Right before the recent attacks, the government was dealing with a more quotidian dilemma. It had resolved to raise the salaries of teachers, military personnel, and other public servants, which had dropped fivefold since the financial crisis of 2019. To make up the difference it had also resolved to increase the value-added tax that citizens paid on consumer goods. That prospect prompted a backlash from a range of Lebanese taxpayers, who resented having to fund a state that did not deliver on the public goods it promised: public schooling was weak, welfare services almost nonexistent. The public servants, on the other hand, objected that the raise was too low for them to make ends meet.
After Hezbollah fired rockets into Israel at the start of this month and Israel retaliated on a grand scale, Salam’s government immediately tried to calm the situation. After a long meeting it issued a declaration that, for the first time, officially and explicitly banned Hezbollah’s military activities, restricting it to its political ones. Since then there have been reports that the head of the army, Rodolphe Haykal, has refused to confiscate Hezbollah’s weapons as ordered by the cabinet. He is said to have expressed fears that doing so would break up the army, which mirrors, in its makeup, the country’s sects and orientations.
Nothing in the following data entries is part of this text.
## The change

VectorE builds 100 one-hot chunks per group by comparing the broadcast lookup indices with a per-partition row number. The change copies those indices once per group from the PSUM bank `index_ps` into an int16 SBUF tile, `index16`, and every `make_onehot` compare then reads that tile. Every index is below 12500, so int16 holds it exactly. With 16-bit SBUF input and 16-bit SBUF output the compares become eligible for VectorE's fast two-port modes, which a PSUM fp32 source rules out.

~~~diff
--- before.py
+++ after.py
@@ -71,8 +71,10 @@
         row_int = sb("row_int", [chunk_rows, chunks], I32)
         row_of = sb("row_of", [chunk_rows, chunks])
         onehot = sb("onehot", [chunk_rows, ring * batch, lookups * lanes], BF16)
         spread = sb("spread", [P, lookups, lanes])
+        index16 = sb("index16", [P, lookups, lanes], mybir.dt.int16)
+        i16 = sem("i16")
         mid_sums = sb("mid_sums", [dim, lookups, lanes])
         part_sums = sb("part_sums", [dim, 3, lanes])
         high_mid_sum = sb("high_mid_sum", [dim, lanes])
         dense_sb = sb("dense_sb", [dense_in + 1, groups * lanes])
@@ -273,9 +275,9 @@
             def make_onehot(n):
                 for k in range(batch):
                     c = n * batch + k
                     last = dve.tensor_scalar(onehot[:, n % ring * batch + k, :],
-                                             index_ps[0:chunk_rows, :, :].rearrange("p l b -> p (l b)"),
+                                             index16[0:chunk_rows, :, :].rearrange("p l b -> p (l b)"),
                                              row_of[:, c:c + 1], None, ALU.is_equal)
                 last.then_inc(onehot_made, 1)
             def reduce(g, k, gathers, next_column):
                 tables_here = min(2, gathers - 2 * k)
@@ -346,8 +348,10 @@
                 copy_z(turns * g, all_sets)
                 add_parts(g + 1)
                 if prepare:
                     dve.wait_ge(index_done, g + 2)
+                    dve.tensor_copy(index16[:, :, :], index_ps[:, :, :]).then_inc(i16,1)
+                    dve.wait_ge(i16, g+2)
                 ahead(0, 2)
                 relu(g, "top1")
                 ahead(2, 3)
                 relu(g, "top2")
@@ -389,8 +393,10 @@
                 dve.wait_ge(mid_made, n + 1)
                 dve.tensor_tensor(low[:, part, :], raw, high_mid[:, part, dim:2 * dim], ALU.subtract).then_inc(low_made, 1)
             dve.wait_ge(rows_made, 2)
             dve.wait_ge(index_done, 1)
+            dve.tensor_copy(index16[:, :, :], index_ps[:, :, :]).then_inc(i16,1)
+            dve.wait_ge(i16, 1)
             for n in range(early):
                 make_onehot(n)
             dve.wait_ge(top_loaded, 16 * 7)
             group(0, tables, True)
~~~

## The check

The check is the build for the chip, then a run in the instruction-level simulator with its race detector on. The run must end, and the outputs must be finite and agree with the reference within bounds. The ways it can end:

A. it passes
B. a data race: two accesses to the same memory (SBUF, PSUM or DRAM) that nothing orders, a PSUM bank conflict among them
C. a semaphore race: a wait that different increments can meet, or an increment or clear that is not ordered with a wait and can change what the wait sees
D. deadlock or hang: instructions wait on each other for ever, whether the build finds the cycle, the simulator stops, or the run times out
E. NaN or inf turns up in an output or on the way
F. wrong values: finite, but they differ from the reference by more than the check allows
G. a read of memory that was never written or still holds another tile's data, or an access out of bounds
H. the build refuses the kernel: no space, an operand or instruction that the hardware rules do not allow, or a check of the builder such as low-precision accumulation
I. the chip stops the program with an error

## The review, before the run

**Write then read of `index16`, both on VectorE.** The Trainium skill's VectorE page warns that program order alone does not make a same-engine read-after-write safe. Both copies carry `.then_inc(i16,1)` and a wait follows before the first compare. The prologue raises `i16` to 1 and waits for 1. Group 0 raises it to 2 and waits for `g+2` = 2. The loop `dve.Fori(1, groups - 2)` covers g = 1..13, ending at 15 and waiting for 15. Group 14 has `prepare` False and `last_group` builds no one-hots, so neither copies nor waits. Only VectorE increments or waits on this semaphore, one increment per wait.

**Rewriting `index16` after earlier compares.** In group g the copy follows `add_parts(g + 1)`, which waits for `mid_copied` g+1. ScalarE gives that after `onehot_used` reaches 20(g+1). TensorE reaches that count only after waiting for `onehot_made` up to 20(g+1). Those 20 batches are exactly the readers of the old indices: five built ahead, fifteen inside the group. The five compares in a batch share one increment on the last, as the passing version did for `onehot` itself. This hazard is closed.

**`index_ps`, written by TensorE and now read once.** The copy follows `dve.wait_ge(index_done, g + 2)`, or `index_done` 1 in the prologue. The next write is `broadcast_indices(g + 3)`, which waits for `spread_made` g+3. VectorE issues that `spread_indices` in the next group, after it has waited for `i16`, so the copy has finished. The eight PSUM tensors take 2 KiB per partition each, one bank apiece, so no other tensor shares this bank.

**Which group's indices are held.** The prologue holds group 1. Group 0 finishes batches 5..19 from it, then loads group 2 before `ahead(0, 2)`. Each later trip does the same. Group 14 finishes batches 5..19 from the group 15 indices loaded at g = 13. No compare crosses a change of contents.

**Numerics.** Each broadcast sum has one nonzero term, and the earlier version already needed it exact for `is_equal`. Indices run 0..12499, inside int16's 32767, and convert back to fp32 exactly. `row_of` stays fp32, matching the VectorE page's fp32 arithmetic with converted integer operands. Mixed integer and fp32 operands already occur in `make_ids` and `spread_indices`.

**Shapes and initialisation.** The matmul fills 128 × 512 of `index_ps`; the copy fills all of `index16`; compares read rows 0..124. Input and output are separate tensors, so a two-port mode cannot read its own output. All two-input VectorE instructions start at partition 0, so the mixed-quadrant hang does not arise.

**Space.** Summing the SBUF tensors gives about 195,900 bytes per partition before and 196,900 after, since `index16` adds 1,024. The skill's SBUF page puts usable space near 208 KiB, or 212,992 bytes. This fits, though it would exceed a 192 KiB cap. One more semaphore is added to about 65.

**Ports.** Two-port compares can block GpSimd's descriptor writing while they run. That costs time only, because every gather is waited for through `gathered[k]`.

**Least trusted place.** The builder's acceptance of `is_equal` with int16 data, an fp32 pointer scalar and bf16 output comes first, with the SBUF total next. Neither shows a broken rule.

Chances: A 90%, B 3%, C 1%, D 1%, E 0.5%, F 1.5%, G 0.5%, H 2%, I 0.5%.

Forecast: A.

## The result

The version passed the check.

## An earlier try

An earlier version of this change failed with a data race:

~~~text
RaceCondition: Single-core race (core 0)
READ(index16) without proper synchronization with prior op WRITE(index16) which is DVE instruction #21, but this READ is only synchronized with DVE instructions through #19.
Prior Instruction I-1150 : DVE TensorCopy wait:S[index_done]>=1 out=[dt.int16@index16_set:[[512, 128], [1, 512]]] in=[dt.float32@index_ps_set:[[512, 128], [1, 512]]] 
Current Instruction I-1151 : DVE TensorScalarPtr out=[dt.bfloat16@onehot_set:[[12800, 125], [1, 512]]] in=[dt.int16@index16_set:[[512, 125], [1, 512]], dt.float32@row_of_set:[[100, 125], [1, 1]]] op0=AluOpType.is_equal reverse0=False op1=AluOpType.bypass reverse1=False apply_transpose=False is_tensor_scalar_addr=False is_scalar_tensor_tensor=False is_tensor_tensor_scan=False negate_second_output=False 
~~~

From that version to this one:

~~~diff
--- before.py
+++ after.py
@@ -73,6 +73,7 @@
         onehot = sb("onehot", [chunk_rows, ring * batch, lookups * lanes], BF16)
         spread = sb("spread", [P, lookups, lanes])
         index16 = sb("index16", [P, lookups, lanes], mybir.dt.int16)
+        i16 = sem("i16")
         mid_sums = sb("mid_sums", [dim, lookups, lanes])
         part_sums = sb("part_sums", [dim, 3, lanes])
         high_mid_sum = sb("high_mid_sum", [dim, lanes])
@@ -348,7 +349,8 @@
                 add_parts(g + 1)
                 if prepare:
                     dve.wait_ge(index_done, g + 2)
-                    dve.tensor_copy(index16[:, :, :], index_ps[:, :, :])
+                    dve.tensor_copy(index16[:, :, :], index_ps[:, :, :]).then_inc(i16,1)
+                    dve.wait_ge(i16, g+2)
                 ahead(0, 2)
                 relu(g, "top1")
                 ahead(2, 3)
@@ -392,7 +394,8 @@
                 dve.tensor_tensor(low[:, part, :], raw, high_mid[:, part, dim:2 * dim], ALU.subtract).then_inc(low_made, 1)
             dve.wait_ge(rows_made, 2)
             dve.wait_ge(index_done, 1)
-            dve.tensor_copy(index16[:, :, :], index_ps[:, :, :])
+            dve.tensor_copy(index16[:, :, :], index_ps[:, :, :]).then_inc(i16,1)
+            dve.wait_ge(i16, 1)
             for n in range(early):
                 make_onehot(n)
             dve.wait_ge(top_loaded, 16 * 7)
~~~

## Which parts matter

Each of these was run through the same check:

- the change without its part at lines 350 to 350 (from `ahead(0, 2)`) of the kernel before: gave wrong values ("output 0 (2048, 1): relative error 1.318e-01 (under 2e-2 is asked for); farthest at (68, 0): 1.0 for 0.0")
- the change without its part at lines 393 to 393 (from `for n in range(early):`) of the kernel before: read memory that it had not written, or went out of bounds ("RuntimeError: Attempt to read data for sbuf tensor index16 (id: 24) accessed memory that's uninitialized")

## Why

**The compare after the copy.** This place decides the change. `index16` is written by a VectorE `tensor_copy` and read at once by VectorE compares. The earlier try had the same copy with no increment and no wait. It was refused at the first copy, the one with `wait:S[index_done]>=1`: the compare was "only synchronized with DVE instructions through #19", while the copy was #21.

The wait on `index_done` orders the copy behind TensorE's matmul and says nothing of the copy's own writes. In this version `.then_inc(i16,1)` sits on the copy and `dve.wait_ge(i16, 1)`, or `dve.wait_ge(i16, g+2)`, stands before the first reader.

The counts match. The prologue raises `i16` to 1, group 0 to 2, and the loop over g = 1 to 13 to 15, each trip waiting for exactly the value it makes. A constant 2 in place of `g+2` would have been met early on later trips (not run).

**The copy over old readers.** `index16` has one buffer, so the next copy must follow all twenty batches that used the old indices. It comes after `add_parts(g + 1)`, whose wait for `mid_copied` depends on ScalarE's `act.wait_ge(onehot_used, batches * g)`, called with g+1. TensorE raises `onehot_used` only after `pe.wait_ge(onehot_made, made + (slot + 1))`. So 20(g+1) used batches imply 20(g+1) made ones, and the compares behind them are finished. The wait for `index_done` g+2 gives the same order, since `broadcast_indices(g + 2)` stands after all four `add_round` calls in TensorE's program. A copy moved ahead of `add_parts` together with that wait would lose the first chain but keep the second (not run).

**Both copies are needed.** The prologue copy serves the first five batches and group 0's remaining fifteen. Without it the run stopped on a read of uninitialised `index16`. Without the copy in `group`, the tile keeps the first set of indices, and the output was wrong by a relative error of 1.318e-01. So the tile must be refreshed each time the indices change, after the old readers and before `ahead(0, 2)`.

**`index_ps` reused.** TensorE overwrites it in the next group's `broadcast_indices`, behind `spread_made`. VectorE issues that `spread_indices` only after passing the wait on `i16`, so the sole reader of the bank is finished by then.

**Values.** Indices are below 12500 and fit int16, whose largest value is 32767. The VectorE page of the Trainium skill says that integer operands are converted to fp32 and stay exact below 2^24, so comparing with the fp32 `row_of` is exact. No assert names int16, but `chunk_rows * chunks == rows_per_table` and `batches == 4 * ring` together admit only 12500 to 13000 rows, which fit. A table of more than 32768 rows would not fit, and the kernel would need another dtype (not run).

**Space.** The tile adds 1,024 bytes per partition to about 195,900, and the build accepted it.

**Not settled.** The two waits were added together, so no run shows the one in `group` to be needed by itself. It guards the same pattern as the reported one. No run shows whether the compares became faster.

On March 9 a military court tried three members of Hezbollah heading south for unlicensed possession of weapons. Their weapons were confiscated, they were charged a small fine, and then they were released. The Lebanese media has been discussing rumors about internal and external calls to remove Haykal over his reluctance to disarm Hezbollah; there was also much talk of a leaked report—since found to be fake—that army officers had issued a statement emphasizing the importance of unity in the army as a source of strength. In the meantime Israel continues to pound the country. It is hard to imagine that these are the conditions in which the Lebanese state will find the solution to the predicament that has beset it since its creation. The best that can be hoped for is that a new modus vivendi emerges to prevent another civil war.
If Israel follows through on its current threat to occupy parts of the south, it will intensify both enmity toward Israel itself and resentment toward the Lebanese government. In a new modus vivendi in which Hezbollah loses still more power, the twin factors of resentment and enmity will give rise to another liberation movement. Even in the highly improbable event that Israel finds itself pressured to backtrack its evolving ground incursion in the south, the challenge for the government will be not just to rebuild homes but also to ensure the Shia community’s security. That the government will succeed at either is hard to imagine. The only clear achievement of Israel’s and America’s current war is death, destitution, and despair.